Tuesday, June 17, 2008

A cutting remark

So it was half term or something recently, and I forgot, and went into town. I usually plan in advance to avoid school holidays because the shopping centre gets full of sulky teenagers and crazy parents training toddlers to shop straight out of the pushchair. It's indoors too, which is a bonus when the teenies decide to have a temper tantrum, because then they don't get their little pink velour tracksuits muddy.

The thing that really gets my goat is there's a certain type of parent who, when they see somebody in a wheelchair 500 meters away, grasp their kid by the scruff of the neck and hauls them bodily away in the opposite direction. I don't mind this kind of thing if a kid is about to run out in front of me, but when they're miles away and the parents do it for no reason, they both end up looking at me like I'm a plague carrier. Which, I'll have you know, I am not.
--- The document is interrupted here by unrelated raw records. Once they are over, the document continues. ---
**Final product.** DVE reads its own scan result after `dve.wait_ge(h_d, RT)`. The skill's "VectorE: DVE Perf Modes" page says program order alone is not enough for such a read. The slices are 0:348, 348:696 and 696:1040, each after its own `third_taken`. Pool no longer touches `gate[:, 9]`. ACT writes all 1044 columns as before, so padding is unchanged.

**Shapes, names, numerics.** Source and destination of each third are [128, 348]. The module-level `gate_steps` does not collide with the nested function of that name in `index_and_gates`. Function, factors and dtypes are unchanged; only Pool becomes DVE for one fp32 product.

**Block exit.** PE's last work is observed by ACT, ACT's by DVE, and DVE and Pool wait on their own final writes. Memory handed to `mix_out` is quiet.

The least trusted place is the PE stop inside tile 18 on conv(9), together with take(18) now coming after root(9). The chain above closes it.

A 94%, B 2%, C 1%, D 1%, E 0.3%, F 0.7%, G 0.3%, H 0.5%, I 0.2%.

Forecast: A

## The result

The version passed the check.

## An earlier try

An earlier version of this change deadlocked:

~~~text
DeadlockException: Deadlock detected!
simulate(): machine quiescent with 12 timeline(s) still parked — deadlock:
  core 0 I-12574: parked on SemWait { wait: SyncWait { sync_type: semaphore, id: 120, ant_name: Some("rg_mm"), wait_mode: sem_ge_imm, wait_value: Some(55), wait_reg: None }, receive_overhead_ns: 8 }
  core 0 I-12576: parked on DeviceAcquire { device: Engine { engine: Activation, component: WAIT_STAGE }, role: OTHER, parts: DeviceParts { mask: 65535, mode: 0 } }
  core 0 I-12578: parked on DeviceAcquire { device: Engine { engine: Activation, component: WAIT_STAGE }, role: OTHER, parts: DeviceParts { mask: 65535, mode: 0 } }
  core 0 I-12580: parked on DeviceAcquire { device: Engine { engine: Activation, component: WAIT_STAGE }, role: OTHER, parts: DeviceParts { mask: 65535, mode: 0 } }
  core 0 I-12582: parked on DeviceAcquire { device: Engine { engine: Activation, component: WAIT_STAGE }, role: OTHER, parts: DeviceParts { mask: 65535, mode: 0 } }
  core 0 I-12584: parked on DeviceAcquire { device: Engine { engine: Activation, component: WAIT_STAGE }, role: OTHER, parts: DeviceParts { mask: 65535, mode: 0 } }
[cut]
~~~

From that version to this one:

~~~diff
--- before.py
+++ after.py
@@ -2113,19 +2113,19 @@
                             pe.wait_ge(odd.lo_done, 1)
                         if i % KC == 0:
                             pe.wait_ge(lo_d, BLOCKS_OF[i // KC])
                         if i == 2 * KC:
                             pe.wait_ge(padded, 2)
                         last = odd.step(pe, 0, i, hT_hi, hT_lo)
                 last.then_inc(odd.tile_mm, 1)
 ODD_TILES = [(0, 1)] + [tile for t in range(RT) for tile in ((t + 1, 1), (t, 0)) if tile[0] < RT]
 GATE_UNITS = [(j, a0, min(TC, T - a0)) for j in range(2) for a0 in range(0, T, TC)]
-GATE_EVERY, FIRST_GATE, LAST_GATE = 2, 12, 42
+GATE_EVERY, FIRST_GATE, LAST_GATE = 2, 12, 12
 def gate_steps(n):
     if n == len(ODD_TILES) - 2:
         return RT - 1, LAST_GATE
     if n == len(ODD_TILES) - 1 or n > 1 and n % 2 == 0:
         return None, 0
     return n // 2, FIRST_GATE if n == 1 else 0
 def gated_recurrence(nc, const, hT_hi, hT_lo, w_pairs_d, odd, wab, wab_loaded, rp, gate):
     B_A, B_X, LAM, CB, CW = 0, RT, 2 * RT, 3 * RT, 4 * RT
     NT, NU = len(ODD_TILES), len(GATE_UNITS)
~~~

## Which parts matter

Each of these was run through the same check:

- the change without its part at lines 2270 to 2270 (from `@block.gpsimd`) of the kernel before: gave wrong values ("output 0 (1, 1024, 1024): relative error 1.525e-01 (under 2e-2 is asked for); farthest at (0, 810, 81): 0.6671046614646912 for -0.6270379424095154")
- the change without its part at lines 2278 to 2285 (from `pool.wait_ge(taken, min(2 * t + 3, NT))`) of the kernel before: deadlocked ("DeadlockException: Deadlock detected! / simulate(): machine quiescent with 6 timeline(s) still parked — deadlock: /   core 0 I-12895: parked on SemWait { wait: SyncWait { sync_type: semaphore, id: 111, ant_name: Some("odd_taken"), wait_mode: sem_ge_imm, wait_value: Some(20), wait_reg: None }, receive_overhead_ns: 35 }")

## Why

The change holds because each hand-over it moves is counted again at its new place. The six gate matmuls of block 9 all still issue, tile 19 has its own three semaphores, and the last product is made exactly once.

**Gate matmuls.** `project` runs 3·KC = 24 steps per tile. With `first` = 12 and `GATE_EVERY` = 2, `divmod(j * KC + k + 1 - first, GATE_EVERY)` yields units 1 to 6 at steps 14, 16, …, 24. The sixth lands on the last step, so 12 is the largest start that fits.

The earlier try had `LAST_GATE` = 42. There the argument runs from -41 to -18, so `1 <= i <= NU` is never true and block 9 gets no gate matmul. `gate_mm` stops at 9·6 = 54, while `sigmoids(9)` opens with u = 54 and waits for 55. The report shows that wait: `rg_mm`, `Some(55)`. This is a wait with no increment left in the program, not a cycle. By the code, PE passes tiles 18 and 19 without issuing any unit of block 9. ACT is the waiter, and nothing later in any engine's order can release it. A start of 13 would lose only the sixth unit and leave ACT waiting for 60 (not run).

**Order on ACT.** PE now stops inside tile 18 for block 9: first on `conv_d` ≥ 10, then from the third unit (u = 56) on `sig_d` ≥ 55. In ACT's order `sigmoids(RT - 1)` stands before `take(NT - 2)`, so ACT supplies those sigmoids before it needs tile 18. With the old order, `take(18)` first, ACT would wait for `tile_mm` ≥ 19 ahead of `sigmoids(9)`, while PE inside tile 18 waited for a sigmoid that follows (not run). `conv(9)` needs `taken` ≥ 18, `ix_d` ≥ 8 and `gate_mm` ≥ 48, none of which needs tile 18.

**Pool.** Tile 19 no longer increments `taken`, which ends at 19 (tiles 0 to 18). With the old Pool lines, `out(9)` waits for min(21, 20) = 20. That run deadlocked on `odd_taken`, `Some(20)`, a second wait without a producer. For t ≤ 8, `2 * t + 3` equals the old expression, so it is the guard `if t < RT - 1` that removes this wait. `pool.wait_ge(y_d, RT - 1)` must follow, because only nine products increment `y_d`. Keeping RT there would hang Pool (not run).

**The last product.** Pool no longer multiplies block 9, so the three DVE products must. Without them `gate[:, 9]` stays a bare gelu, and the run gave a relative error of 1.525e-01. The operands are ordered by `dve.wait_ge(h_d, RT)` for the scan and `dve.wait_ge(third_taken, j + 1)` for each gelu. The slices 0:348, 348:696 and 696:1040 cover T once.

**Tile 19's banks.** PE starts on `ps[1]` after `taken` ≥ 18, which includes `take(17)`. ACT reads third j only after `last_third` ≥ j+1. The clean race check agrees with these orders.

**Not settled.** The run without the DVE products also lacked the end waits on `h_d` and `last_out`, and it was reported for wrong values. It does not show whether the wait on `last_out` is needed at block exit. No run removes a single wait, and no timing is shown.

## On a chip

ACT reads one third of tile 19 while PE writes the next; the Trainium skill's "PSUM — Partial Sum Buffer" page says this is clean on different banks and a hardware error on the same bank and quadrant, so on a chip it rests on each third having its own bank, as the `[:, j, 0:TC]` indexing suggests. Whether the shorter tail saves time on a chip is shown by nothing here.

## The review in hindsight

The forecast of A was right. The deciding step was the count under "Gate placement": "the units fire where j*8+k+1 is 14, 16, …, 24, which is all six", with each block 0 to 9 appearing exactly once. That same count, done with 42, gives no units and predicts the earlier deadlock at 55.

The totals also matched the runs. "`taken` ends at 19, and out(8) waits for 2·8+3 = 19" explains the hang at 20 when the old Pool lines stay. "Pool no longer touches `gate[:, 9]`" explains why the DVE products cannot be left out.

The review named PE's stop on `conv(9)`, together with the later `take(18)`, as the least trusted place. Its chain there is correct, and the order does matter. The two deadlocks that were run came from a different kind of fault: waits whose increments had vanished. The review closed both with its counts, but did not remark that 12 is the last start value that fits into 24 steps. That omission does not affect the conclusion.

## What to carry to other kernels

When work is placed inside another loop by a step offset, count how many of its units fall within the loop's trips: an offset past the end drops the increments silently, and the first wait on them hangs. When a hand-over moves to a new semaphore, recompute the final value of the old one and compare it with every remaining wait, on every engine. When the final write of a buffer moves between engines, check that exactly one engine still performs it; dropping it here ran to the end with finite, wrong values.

I feel it's this kind of behaviour that teaches kids to grow up being afraid of disability, on account of a parent's over-reaction to a disabled person's presence by clawing them out of the way - when they were never in the way in the first place. With such behaviour from a parent, how can a kid can ever accept you're just another human being going about their daily business, with not the slightest intention of mowing anyone down out of sheer gleefulness that you have a cool wheelchair and they do not.

So. Where was I? Shopping centre. Half term holidays. Big mistake. I steeled myself for the inevitable signs of fear and loathing from parents, step-parents and assorted guardians.

Soon enough, a little kid about 10 feet away from me starts being dragged to one side, and notices I'm the reason why - whereupon she twists round to the man dragging her, points straight at me and shouts;

"Hey Dad! Look at that woman's lawnmower!"

Lawnmower?!

And then the Dad, still hauling, says;

"Yes, darling!"

So somebody somewhere is letting their kid grow up thinking we're all going round on ride-on lawnmowers. He just let her think my wheelchair was a ride on bloody lawnmower. Honestly, you couldn't make it up.